The answer must consist only of the lines from the line with "six. These close." to the line with "VectorE instruction. Closed.", both included, exactly as they stand below.

══ Records provided ══

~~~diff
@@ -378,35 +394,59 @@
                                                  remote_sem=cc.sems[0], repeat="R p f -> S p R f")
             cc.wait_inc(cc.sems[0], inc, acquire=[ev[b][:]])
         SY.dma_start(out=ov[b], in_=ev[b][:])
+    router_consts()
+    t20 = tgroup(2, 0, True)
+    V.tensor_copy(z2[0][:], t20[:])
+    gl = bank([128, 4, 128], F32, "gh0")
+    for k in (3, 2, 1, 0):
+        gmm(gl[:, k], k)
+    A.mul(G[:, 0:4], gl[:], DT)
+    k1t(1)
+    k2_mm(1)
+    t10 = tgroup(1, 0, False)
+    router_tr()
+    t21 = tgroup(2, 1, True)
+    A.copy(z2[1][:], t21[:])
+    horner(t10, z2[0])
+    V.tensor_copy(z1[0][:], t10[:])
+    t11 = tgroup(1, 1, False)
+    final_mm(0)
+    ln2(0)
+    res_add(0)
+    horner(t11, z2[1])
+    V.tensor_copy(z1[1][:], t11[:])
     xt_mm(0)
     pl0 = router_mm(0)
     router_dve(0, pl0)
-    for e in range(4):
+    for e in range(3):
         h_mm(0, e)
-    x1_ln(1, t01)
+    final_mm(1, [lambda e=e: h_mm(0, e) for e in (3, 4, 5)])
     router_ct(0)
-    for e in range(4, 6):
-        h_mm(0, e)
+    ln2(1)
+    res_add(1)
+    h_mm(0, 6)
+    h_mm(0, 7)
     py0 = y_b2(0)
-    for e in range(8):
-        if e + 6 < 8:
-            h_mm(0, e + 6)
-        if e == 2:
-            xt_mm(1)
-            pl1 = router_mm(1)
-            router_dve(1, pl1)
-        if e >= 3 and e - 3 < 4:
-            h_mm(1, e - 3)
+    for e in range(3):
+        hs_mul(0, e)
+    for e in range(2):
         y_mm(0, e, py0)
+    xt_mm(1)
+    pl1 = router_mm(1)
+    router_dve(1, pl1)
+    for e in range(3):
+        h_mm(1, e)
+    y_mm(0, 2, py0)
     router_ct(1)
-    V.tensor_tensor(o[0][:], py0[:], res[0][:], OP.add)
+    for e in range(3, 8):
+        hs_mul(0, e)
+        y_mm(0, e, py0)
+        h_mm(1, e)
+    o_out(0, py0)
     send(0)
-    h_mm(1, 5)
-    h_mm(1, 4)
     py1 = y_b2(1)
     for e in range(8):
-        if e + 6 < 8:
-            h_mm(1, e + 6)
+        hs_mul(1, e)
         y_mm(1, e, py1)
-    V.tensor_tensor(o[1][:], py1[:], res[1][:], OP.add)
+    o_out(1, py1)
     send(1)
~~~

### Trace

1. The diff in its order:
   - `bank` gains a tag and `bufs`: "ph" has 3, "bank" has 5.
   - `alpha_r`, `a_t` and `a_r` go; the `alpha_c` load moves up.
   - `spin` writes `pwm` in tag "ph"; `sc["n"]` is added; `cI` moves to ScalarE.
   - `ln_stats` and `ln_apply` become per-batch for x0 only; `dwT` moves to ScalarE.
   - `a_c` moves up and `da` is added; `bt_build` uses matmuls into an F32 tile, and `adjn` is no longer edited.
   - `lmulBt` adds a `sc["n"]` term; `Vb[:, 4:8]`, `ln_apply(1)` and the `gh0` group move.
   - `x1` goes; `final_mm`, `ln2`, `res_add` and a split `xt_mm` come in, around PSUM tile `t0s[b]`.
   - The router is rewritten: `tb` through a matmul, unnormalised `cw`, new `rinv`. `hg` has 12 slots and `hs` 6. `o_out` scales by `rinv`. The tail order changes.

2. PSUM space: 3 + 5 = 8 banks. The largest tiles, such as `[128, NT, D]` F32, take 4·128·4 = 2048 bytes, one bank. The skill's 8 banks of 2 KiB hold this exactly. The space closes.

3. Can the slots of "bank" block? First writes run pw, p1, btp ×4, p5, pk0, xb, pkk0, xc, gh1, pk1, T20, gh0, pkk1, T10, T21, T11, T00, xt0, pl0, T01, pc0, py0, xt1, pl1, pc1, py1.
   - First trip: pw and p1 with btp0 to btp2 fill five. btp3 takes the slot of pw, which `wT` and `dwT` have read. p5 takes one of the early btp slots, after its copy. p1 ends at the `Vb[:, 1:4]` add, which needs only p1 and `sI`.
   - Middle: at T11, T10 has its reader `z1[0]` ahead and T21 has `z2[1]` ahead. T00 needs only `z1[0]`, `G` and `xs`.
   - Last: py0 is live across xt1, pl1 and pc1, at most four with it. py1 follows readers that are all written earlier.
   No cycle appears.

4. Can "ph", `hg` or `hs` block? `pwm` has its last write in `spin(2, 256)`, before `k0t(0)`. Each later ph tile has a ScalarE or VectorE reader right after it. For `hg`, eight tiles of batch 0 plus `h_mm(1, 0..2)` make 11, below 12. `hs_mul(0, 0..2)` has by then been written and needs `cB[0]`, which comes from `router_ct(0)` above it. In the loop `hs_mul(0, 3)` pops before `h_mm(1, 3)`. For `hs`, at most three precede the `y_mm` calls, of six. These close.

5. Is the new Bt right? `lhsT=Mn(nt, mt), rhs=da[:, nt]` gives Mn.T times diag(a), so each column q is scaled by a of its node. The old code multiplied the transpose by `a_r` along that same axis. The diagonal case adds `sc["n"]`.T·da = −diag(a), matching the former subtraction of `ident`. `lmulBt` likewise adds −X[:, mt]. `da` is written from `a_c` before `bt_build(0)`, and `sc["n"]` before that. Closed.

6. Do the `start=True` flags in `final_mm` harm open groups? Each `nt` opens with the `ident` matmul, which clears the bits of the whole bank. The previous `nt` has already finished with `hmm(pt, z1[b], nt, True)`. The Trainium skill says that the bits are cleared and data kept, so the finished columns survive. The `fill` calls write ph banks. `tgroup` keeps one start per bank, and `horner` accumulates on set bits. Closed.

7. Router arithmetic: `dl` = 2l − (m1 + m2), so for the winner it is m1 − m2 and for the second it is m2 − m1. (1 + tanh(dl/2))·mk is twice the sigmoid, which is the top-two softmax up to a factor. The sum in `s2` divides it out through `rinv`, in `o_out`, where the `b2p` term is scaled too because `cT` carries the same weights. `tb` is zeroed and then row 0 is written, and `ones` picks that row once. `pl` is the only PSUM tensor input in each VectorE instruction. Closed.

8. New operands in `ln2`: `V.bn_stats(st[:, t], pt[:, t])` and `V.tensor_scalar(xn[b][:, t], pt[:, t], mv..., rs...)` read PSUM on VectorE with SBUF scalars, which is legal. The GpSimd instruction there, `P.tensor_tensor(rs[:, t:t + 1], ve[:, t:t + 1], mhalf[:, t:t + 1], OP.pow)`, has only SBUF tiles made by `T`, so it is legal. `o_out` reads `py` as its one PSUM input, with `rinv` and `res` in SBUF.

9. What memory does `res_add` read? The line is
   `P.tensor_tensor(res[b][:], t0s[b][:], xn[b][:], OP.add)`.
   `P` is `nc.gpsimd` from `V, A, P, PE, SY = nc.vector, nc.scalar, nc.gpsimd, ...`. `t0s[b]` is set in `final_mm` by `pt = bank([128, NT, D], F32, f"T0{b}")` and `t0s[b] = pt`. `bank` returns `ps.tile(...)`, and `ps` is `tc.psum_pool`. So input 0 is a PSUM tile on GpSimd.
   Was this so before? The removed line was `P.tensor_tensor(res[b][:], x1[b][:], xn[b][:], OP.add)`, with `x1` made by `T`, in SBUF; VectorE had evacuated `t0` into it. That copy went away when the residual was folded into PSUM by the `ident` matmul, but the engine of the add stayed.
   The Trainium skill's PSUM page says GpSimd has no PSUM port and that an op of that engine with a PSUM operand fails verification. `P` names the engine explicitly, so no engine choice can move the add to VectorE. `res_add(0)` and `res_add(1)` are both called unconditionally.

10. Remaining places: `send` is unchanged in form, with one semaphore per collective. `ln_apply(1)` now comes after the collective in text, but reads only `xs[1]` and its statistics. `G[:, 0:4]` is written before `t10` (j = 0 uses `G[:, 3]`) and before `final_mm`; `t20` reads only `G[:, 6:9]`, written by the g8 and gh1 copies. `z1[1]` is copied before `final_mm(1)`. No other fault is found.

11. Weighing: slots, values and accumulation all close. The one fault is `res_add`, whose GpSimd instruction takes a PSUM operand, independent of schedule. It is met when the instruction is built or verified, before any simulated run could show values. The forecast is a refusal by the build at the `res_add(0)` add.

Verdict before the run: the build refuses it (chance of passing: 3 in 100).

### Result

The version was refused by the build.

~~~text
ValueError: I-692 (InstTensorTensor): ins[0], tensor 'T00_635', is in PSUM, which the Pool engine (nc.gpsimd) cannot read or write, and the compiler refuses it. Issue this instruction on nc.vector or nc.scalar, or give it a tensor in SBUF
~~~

═══

Response box
4. Can "ph", `hg` or `hs` block? `pwm` has its last write in `spin(2, 256)`, before `k0t(0)`. Each later ph tile has a ScalarE or VectorE reader right after it. For `hg`, eight tiles of batch 0 plus `h_mm(1, 0..2)` make 11, below 12. `hs_mul(0, 0..2)` has by then been written and needs `cB[0]`, which comes from `router_ct(0)` above it. In the loop `hs_mul(0, 3)` pops before `h_mm(1, 3)`. For `hs`, at most three precede the `y_mm` calls, of six. These close.

5. Is the new Bt right? `lhsT=Mn(nt, mt), rhs=da[:, nt]` gives Mn.T times diag(a), so each column q is scaled by a of its node. The old code multiplied the transpose by `a_r` along that same axis. The diagonal case adds `sc["n"]`.T·da = −diag(a), matching the former subtraction of `ident`. `lmulBt` likewise adds −X[:, mt]. `da` is written from `a_c` before `bt_build(0)`, and `sc["n"]` before that. Closed.

6. Do the `start=True` flags in `final_mm` harm open groups? Each `nt` opens with the `ident` matmul, which clears the bits of the whole bank. The previous `nt` has already finished with `hmm(pt, z1[b], nt, True)`. The Trainium skill says that the bits are cleared and data kept, so the finished columns survive. The `fill` calls write ph banks. `tgroup` keeps one start per bank, and `horner` accumulates on set bits. Closed.

7. Router arithmetic: `dl` = 2l − (m1 + m2), so for the winner it is m1 − m2 and for the second it is m2 − m1. (1 + tanh(dl/2))·mk is twice the sigmoid, which is the top-two softmax up to a factor. The sum in `s2` divides it out through `rinv`, in `o_out`, where the `b2p` term is scaled too because `cT` carries the same weights. `tb` is zeroed and then row 0 is written, and `ones` picks that row once. `pl` is the only PSUM tensor input in each VectorE instruction. Closed.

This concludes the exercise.